Choosing a diet for your pets is no small decision, especially when considering raw, minimally processed (MP) diets. Due to their perceived health benefits, these diets are becoming increasingly popular. However, there is also concern about the potential transmission of foodborne pathogens. A recent study led by NorthPoint’s founder, Nicole Cammack, a Ph.D. candidate at the University of Georgia’s College of Veterinary Medicine, provides valuable insights for any pet owner considering or currently feeding their pets a raw diet.

Research Overview

Nicole’s study surveyed 5,611 households across 62 countries to assess the frequency of pathogen transmission from raw diets to humans. The objective of this extensive survey was to gather owner-reported data on whether individuals in their households had contracted illnesses that could be linked back to the raw diets fed to their pets.

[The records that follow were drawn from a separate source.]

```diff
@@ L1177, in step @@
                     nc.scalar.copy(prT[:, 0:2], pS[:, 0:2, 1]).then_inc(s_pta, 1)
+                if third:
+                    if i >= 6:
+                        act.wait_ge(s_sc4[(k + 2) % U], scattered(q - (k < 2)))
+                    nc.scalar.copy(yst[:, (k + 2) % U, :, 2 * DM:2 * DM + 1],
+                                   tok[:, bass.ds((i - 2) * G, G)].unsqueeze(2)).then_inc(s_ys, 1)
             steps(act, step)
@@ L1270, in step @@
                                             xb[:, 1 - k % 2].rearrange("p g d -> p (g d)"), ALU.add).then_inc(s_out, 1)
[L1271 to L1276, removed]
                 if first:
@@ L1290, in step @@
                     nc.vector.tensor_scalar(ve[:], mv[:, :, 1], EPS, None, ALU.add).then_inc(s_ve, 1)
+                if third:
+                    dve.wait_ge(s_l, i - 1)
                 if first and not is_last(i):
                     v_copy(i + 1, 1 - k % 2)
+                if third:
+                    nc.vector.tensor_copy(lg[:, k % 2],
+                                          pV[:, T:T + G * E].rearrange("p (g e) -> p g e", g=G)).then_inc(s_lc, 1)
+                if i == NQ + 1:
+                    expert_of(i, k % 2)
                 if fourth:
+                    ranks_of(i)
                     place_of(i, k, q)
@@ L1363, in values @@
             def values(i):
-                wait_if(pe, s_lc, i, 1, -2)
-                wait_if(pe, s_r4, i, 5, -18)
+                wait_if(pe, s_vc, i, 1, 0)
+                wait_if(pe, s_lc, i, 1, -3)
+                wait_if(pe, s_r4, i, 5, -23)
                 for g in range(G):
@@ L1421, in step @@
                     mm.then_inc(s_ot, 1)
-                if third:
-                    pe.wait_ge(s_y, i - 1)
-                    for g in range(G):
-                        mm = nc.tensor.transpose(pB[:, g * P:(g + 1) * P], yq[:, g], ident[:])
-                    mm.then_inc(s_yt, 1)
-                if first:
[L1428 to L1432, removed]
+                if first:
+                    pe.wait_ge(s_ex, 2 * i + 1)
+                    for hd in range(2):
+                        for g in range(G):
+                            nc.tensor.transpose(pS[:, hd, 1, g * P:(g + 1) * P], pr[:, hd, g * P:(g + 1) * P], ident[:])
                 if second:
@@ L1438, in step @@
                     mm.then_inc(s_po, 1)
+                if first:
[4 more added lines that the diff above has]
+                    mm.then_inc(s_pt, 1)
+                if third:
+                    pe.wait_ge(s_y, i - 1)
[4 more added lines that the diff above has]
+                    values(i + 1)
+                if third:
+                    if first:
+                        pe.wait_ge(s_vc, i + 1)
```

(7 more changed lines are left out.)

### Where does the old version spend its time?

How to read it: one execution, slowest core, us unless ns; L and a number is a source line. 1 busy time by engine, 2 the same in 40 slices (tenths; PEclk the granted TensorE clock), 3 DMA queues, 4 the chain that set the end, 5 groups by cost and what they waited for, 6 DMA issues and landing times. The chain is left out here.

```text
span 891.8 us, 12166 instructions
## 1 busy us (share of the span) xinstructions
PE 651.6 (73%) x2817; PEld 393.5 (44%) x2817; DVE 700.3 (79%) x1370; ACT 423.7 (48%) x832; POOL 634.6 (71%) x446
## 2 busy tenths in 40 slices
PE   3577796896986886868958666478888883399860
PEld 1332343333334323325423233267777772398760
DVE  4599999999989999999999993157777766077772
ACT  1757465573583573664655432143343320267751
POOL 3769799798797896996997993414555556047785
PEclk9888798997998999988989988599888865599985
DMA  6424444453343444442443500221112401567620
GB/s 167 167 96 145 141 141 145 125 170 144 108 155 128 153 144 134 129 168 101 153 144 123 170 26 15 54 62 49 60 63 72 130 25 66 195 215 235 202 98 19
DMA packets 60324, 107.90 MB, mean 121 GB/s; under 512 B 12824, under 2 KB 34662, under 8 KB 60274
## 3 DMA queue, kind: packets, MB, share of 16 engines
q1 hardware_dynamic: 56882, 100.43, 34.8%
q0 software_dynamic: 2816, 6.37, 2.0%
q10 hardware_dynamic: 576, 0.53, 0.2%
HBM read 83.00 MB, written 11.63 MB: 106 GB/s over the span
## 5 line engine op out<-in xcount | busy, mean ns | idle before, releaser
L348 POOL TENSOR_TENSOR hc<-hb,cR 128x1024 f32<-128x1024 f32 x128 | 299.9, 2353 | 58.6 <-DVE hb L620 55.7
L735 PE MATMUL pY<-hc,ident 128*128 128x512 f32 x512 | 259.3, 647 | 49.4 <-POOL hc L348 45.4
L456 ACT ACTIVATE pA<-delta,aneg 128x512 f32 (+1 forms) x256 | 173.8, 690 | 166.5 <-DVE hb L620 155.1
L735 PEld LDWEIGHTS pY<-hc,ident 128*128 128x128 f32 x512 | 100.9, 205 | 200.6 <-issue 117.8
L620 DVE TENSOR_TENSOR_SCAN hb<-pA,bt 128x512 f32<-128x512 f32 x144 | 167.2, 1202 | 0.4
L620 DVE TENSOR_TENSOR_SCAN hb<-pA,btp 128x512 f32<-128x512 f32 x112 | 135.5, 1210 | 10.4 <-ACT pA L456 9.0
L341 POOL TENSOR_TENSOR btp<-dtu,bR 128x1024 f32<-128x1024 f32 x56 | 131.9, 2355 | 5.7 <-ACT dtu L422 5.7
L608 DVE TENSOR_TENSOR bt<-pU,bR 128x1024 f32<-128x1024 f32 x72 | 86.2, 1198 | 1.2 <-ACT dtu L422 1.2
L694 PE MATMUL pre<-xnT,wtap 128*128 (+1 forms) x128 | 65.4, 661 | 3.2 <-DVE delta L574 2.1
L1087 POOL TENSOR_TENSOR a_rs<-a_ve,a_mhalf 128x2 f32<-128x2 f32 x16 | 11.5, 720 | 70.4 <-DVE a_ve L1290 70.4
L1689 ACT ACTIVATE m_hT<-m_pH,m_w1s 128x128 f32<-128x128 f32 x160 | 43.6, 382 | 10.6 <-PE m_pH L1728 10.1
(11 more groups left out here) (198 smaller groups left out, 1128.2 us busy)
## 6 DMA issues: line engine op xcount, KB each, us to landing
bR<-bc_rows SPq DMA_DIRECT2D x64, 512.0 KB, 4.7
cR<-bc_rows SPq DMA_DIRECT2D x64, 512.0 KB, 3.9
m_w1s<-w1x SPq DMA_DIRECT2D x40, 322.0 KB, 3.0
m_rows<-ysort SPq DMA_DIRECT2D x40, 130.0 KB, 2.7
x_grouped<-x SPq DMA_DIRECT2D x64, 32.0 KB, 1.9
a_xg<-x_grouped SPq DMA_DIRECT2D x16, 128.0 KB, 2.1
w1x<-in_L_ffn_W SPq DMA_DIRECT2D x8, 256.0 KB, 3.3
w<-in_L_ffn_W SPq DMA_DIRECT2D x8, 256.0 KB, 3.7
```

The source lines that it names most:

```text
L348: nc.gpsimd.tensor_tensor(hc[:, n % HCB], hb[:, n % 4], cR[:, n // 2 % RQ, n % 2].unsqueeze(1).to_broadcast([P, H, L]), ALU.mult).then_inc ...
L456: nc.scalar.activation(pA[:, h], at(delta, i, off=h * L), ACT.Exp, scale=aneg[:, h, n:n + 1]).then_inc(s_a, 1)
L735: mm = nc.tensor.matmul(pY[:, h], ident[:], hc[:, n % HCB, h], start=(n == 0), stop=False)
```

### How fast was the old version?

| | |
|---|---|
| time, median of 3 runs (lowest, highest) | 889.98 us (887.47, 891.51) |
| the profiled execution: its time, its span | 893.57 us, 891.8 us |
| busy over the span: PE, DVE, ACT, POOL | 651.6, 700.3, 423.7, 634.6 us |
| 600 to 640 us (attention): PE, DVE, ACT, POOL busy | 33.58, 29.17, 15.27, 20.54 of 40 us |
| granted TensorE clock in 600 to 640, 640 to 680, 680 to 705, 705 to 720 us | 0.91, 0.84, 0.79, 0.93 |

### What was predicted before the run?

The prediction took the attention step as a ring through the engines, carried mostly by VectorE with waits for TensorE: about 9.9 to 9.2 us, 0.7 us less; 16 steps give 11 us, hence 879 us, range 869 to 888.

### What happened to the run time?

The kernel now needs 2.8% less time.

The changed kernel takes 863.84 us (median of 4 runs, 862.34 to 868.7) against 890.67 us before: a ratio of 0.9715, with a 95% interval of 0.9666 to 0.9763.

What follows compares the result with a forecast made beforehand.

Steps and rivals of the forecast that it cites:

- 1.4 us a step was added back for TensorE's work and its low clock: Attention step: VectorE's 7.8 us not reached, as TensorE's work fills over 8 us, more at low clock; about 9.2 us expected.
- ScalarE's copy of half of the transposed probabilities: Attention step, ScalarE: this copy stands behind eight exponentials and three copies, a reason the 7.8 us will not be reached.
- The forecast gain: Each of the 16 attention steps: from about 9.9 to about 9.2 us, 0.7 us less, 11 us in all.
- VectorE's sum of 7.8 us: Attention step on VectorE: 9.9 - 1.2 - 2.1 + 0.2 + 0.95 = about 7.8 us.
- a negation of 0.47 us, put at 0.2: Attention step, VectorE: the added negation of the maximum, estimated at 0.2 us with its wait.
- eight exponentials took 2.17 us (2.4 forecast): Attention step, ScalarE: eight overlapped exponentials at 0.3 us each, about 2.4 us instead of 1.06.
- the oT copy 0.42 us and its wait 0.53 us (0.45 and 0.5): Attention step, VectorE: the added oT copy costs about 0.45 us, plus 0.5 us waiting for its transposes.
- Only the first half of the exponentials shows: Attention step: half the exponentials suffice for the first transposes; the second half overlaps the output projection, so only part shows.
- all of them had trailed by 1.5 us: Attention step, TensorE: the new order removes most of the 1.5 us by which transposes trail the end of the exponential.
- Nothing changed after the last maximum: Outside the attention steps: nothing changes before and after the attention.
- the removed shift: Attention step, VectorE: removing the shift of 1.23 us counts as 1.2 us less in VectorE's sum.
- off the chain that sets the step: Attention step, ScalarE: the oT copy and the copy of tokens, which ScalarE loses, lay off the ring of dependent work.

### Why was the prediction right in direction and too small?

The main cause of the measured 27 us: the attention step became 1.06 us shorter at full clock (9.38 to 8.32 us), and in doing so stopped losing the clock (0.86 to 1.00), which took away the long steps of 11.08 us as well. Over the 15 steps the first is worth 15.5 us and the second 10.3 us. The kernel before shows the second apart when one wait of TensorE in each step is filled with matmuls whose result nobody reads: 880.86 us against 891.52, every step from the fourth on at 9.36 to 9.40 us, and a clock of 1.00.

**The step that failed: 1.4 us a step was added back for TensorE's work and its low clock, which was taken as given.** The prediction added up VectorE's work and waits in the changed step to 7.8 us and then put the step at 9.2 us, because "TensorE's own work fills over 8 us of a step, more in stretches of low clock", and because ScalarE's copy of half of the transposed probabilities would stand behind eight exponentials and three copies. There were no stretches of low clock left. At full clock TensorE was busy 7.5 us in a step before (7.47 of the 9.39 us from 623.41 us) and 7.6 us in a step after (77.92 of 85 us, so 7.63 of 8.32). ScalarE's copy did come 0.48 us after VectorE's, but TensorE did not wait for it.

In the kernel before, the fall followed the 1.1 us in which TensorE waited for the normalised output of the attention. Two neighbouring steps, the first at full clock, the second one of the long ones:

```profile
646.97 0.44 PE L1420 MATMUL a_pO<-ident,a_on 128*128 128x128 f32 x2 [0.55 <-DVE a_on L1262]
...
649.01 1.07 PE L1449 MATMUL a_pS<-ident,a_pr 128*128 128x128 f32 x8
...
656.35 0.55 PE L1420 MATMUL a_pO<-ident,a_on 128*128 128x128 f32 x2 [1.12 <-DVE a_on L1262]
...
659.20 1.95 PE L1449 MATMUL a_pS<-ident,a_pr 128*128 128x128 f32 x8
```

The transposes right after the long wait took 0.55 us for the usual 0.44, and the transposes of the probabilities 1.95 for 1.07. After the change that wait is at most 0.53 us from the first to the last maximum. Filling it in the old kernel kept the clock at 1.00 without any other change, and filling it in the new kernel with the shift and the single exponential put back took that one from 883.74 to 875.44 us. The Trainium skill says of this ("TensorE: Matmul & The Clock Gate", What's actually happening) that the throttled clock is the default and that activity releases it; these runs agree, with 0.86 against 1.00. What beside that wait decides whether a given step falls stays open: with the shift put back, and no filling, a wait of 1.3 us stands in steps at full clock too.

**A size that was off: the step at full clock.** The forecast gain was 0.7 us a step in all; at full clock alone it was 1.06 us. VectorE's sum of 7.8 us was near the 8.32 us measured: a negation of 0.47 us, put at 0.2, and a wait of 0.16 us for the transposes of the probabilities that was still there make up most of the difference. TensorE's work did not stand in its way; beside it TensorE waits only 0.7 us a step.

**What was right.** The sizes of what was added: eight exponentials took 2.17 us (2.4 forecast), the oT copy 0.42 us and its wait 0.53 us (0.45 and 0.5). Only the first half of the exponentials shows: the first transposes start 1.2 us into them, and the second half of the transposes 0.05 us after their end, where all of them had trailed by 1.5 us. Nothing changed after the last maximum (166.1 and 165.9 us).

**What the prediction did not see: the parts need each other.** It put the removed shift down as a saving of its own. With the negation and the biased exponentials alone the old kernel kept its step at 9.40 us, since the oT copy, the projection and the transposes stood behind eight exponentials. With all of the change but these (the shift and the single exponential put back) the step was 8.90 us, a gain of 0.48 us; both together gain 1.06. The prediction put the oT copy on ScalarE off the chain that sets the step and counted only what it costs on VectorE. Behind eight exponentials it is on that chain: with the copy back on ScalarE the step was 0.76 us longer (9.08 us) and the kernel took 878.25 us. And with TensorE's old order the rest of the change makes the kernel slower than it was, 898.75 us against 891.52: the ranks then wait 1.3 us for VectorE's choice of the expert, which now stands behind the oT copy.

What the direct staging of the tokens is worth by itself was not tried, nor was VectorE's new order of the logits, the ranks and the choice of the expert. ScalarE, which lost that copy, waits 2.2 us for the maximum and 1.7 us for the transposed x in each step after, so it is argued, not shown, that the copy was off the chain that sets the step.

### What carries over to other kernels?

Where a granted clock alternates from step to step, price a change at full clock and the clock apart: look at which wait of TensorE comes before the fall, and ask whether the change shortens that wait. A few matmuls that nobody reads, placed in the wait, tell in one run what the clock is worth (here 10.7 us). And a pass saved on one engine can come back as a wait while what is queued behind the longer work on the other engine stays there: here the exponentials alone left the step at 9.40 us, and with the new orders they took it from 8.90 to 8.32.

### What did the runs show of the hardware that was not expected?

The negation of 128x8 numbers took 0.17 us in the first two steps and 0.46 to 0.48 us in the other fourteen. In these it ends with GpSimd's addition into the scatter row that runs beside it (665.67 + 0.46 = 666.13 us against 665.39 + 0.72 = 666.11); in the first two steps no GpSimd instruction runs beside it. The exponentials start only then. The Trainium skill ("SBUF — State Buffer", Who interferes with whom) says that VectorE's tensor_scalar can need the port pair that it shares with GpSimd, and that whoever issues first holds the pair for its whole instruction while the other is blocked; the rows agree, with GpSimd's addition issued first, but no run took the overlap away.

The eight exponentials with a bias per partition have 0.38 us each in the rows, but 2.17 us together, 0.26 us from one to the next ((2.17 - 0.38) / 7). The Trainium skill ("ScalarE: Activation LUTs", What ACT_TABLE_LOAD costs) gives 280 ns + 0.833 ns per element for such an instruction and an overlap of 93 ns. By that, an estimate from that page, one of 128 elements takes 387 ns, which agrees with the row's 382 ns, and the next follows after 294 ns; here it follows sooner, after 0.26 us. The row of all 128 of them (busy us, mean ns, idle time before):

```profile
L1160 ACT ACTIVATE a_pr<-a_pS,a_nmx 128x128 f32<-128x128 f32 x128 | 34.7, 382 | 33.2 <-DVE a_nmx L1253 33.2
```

  • Of the households that fed raw-only diets to their dogs and/or cats, 77.1% reported no confirmed cases of pathogen transmission or infection by laboratory testing.
  • Eleven households (0.20%) were classified as having experienced “probable” transmission, and 20 households (0.36%) were classified as having experienced “possible” transmission.
  • The remainder of households (99.45%) were not considered to have experienced potential transmission of foodborne pathogens.
  • The most frequently reported pathogens were Salmonella (0.2%), Campylobacter (0.1%), and Escherichia coli (0.1%), all of which are known to pose health risks in both raw and cooked meats.
  • The most commonly fed proteins were beef and chicken. However, these meats were not associated with pathogen transmission. Protein sources used by households with decreased pathogen transmission risk included pork, turkey, duck, rabbit, and salmon.

Why This Research Matters to Pet Owners

The findings of this study are critical for pet owners for several reasons:

  • Low transmission rates: The research revealed that the actual owner-reported transmission of pathogens is exceedingly rare, with only 0.55% of the surveyed households reporting possible or probable transmission cases. This low percentage suggests that while the risk exists, it may not be as prevalent as some fear as long as proper safety measures are in place.
  • Impact of hygiene practices: The study emphasized the importance of basic hygiene and proper food handling. Households that used separate utensils and preparation areas for pet foods reported fewer transmission cases.
  • Dietary diversity: Households that included a broader variety of proteins in their pets’ diets experienced fewer pathogen transmission issues. This suggests that diversity in diet not only can contribute to nutritional balance but also potentially mitigate the risks associated with pathogens.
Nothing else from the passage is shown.